▼▼▼
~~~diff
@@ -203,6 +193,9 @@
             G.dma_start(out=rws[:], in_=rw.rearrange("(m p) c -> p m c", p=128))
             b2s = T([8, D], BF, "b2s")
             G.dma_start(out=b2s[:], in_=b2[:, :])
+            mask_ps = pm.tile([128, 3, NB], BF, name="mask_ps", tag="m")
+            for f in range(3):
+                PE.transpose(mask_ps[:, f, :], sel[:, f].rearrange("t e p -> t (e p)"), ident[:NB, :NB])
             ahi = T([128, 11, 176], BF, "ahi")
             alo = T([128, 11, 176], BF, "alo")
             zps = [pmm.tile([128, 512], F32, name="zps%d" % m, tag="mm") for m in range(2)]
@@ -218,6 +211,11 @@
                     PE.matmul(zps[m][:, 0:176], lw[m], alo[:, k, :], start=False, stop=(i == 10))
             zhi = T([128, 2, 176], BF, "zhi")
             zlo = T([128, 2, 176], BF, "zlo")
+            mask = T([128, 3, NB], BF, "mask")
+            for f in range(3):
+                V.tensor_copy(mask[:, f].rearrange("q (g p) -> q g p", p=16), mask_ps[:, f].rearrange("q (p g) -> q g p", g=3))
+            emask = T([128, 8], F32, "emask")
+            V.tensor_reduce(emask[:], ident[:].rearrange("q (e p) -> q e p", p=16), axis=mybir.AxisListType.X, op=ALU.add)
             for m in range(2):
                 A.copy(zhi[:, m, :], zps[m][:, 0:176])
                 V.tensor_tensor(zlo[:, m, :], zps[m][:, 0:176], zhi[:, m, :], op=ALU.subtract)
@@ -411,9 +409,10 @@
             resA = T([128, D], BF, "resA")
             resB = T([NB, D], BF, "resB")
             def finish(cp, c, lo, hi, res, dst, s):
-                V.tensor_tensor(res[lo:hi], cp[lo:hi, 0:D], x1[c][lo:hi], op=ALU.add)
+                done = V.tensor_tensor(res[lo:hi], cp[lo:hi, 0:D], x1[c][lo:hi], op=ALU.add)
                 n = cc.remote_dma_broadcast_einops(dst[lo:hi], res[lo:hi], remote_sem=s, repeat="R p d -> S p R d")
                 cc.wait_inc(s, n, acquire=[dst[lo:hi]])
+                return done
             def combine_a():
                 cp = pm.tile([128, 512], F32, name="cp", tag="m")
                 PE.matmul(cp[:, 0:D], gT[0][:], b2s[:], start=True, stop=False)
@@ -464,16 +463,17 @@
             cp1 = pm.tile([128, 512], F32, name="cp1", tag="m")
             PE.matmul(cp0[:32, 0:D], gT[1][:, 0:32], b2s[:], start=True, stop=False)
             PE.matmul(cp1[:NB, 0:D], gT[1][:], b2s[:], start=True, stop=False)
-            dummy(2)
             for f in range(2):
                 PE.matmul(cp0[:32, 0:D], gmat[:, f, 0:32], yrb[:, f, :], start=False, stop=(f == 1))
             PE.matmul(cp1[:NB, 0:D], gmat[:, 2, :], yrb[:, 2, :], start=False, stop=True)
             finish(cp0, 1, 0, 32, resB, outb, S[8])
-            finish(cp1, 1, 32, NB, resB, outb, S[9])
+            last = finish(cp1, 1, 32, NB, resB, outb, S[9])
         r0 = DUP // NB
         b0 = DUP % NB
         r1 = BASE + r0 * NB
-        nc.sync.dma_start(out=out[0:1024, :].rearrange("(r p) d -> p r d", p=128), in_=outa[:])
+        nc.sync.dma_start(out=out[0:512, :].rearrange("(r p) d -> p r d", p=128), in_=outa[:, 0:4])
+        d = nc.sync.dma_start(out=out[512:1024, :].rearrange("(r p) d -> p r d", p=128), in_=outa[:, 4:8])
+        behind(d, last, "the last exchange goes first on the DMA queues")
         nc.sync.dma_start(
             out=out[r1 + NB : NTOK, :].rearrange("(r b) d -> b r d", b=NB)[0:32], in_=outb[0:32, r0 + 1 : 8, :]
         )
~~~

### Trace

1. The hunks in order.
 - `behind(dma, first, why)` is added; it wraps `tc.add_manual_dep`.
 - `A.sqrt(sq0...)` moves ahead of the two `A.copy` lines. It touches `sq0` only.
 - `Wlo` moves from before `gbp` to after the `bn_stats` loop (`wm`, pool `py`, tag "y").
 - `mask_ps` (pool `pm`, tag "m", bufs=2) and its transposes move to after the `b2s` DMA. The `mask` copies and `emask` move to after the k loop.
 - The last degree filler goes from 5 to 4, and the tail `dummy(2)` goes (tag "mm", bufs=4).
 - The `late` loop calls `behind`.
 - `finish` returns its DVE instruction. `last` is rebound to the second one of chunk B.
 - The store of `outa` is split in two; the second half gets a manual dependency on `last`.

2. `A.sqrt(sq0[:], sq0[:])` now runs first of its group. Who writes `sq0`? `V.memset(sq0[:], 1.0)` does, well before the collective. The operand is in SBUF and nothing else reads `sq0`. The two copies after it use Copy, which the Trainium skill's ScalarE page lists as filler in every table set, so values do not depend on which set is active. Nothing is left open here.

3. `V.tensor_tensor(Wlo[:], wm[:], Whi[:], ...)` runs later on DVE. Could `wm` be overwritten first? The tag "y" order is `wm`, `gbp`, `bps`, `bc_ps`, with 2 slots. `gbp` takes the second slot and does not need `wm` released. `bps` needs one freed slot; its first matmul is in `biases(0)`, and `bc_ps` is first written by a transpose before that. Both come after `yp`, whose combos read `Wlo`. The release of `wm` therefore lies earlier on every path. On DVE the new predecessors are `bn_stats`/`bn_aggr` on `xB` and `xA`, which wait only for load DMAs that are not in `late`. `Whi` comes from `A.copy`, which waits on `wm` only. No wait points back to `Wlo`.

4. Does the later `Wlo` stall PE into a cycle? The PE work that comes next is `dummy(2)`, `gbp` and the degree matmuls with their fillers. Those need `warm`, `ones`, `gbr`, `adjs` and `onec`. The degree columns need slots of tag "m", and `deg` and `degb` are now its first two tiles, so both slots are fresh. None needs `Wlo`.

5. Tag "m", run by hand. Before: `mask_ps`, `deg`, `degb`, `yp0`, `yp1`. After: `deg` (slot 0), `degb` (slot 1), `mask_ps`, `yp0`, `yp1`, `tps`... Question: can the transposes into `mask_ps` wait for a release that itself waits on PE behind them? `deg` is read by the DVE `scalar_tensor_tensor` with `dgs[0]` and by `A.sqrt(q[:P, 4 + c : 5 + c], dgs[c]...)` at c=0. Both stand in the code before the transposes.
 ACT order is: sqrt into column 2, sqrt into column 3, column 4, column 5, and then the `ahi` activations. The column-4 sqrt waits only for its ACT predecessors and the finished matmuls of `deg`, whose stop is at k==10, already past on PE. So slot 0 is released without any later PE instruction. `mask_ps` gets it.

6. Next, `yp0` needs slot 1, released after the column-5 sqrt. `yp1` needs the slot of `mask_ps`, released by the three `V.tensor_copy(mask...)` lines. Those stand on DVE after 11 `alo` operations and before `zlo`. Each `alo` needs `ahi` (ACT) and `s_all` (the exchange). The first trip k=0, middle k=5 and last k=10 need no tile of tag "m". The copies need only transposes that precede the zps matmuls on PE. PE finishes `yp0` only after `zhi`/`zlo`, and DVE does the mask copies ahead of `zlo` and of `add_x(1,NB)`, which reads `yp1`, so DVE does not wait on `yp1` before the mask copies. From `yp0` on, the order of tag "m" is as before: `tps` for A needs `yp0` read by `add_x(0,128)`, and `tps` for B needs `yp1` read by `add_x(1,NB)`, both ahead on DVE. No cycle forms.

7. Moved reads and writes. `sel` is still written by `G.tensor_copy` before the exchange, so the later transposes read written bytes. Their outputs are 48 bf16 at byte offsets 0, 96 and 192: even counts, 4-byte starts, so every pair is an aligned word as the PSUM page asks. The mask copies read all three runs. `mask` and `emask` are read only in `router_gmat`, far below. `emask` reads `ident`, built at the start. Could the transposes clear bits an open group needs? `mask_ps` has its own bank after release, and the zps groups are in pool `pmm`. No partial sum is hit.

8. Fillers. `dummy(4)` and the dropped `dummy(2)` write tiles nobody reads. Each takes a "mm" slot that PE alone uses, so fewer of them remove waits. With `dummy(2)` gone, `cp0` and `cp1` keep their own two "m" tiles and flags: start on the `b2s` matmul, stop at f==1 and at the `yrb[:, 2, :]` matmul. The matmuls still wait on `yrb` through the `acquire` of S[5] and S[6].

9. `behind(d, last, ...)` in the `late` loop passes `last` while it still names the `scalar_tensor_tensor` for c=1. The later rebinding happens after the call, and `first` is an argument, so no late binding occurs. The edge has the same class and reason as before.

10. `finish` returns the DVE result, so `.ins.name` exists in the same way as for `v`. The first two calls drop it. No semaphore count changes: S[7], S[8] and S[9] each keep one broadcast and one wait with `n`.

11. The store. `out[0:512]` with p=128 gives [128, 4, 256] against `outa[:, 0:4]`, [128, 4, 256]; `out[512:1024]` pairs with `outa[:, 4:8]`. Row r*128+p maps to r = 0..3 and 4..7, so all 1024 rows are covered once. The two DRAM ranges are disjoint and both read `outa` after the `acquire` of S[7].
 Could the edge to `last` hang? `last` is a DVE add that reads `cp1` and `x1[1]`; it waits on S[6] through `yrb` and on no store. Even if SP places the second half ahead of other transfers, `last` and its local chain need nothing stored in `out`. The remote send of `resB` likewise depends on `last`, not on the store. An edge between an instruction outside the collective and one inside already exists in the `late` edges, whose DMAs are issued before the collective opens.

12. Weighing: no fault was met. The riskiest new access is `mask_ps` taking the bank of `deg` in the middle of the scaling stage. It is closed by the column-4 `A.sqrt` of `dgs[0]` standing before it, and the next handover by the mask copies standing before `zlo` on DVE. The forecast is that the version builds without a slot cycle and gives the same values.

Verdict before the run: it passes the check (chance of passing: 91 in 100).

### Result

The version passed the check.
▲▲▲
_Problem to work on_
In the entries above, find the line containing "Verdict before the". Set down that line and every line after it through the last one, exactly and alone.

_Response box_
Verdict before the run: it passes the check (chance of passing: 91 in 100).

### Result

The version passed the check.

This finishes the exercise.